1951 CCCF Championship

Tournament details
- Host country: Panama
- Dates: 25 February – 4 March
- Teams: 3
- Venue(s): Estadio Olímpico de Panamá, Panama City

Final positions
- Champions: Panama (1st title)
- Runners-up: Costa Rica
- Third place: Nicaragua

Tournament statistics
- Matches played: 6
- Goals scored: 30 (5 per match)
- Top scorer: Rafael Arana (6 goals)

= 1951 CCCF Championship =

The 1951 CCCF Championship was the fifth international association football championship for members of the Confederación Centroamericana y del Caribe de Fútbol (CCCF). Hosted by Panama, the competition ran from 25 February – 4 March 1951 and was contested by the national teams of Costa Rica, Nicaragua and Panama. Only three teams contested the tournament as a result of a Polio epidemic. The tournament was used one of the qualifying groups for the Panamerican Championship.
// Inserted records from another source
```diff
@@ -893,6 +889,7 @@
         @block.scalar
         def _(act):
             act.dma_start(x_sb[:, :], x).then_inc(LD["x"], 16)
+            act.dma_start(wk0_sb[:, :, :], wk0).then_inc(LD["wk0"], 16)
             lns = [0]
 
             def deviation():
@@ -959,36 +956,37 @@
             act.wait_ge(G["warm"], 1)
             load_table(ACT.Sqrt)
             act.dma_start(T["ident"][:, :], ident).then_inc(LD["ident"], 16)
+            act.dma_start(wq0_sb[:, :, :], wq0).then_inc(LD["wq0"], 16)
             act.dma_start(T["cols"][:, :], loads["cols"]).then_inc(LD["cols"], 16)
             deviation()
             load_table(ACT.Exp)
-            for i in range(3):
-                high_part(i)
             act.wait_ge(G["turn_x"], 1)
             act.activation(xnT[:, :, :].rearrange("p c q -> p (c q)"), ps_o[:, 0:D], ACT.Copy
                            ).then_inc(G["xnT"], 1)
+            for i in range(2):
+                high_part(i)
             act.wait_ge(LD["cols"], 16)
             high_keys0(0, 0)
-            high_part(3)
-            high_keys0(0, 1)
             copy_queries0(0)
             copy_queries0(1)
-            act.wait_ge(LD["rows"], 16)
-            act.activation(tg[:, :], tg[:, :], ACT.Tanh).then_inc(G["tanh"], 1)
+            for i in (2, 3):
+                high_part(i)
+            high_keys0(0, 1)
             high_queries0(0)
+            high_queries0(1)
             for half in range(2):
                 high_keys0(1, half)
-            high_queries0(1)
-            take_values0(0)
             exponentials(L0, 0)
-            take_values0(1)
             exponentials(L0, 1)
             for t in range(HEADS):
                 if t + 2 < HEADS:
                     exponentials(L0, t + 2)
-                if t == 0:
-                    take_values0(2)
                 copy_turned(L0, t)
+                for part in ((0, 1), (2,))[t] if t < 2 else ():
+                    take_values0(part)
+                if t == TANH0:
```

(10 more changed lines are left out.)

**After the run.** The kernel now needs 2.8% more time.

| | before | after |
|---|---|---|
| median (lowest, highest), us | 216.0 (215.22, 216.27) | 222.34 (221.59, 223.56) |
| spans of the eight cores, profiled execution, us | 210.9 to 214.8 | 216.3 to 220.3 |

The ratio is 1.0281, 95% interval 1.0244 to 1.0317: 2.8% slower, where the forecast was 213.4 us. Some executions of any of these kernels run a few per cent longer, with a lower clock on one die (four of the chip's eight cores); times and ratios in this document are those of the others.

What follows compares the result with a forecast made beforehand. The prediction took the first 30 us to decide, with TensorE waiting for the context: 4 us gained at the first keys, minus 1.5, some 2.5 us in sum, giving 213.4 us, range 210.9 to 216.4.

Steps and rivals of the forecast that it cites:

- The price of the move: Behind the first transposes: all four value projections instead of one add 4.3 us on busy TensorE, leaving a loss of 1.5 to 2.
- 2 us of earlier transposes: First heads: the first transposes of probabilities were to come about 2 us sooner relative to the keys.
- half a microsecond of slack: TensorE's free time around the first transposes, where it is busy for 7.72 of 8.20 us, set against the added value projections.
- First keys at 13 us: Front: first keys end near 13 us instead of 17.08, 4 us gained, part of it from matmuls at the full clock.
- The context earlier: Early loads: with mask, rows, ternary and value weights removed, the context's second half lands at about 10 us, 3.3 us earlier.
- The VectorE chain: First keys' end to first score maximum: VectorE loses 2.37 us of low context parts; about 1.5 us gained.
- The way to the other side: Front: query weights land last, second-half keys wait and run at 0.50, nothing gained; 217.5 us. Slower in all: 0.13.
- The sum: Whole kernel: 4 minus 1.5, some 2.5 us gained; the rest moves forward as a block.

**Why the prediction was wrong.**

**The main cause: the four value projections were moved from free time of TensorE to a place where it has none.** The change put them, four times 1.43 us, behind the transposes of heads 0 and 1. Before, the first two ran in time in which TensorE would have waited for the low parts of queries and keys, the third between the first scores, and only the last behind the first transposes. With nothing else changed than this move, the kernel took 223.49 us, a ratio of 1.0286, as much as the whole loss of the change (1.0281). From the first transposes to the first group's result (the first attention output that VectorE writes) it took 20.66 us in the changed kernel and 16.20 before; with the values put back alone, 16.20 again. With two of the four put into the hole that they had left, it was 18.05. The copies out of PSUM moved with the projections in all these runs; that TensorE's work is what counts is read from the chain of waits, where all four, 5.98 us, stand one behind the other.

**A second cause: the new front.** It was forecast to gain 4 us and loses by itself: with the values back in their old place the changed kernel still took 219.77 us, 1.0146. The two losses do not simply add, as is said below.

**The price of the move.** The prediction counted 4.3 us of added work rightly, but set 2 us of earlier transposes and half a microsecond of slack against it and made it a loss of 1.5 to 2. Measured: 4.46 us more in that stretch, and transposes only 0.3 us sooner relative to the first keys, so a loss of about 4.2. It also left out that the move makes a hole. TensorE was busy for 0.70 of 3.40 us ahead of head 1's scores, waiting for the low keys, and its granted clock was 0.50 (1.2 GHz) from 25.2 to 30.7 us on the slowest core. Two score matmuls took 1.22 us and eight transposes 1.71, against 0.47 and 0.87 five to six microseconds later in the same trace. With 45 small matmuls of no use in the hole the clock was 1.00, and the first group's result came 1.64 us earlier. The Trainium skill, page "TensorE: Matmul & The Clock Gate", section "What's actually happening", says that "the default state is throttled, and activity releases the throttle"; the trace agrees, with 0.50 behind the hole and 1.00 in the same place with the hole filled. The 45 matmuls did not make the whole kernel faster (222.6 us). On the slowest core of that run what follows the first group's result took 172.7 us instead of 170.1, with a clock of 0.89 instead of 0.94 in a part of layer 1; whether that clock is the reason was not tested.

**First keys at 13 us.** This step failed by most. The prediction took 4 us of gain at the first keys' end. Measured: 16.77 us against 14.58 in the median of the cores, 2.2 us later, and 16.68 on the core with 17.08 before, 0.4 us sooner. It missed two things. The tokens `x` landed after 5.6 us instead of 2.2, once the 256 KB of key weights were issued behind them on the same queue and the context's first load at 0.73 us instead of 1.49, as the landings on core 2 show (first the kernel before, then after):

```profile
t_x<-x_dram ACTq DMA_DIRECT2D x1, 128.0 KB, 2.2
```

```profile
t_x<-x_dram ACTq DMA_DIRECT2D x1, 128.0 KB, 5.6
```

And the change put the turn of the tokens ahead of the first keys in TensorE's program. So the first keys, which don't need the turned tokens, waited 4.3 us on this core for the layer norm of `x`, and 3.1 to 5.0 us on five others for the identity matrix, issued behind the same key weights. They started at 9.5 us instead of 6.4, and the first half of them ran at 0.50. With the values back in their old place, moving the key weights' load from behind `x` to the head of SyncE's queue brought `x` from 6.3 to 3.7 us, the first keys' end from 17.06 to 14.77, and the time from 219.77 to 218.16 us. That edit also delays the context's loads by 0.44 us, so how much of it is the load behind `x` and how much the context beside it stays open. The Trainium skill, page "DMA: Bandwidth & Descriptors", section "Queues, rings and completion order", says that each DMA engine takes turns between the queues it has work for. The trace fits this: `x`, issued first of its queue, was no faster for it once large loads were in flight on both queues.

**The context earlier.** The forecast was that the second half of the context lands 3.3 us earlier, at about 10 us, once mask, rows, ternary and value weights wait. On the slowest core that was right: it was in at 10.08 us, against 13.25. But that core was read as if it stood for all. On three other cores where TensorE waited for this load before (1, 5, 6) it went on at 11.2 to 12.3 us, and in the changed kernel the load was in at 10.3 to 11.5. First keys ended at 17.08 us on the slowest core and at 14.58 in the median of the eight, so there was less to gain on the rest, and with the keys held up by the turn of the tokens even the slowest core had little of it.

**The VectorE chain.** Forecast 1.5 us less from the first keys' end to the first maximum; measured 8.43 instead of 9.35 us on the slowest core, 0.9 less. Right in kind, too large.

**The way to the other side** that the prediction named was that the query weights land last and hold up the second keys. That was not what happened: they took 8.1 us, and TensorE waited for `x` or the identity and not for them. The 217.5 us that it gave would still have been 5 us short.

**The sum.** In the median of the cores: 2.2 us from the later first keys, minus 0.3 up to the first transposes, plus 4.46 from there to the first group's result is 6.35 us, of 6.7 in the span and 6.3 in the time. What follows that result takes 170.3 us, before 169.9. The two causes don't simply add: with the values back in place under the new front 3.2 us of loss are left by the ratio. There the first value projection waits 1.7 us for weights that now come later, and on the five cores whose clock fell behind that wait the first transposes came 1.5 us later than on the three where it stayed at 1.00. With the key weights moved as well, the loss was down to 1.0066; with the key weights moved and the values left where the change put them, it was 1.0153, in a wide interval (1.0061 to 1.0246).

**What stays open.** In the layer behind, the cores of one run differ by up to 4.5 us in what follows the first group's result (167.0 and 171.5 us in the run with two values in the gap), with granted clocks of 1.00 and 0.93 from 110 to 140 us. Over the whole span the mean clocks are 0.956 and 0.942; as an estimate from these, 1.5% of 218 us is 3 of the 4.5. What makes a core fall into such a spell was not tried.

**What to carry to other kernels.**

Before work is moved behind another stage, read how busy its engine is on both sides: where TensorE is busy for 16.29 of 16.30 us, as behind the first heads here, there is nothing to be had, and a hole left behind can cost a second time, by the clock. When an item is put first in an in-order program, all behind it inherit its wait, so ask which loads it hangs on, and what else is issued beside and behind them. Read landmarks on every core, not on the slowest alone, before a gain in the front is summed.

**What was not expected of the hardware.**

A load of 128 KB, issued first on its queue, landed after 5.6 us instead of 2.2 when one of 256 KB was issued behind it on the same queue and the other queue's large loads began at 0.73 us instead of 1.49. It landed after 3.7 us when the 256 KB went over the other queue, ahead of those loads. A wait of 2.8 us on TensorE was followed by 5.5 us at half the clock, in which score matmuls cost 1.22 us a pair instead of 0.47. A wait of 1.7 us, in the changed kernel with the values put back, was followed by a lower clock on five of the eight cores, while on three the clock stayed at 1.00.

Hosts Panama won the competition for the first time. In the final match of the round-robin tournament, they were crowned champions after defeating Nicaragua 6–2. As a result, Panama qualified for the 1952 Panamerican Championship.

==Background==
The Confederación Centroamericana y del Caribe de Fútbol (CCCF) was founded in 1938. Along with the North American Football Confederation (NAFC), it was a precursor organisation to the Confederation of North, Central America and Caribbean Association Football (CONCACAF). Within three years of its founding, the CCCF organised a contest for its member associations.

Costa Rica were two-time defending champions after they successfully retained the trophy in 1948. They were the most successful team in the competition's history having won three of the four editions to date. For this edition, Costa Rica sent a B team to represent them.

==Format==
The tournament was played as a double round-robin where each team would play all of the others twice. The winner would be decided by the total number of points obtained across all matches played. As the competition was used as one of the qualifying groups for the 1952 Panamerican Championship in Chile, the team finishing first would qualify for the tournament.

===Participants===
- CRC B
- NCA
- PAN (Hosts)

==Venue==
All matches were held at the Estadio Olímpico de Panamá in Panama City.

| Panama City |
|---|
| Panama City |
| Estadio Olímpico de Panamá |
| Capacity: 7,500 |

==Summary==
The competition began on 25 February when José Meza and Eladio Esquivel both scored four goals for two–time defending champions Costa Rica as they defeated Nicaragua 8–1. Two days later, hosts Panama began the competition with a 2–0 win against Costa Rica. On February 28, Panama defeated Nicaragua 4–0 to sit top of the table with four points, two ahead of Costa Rica, at the halfway stage.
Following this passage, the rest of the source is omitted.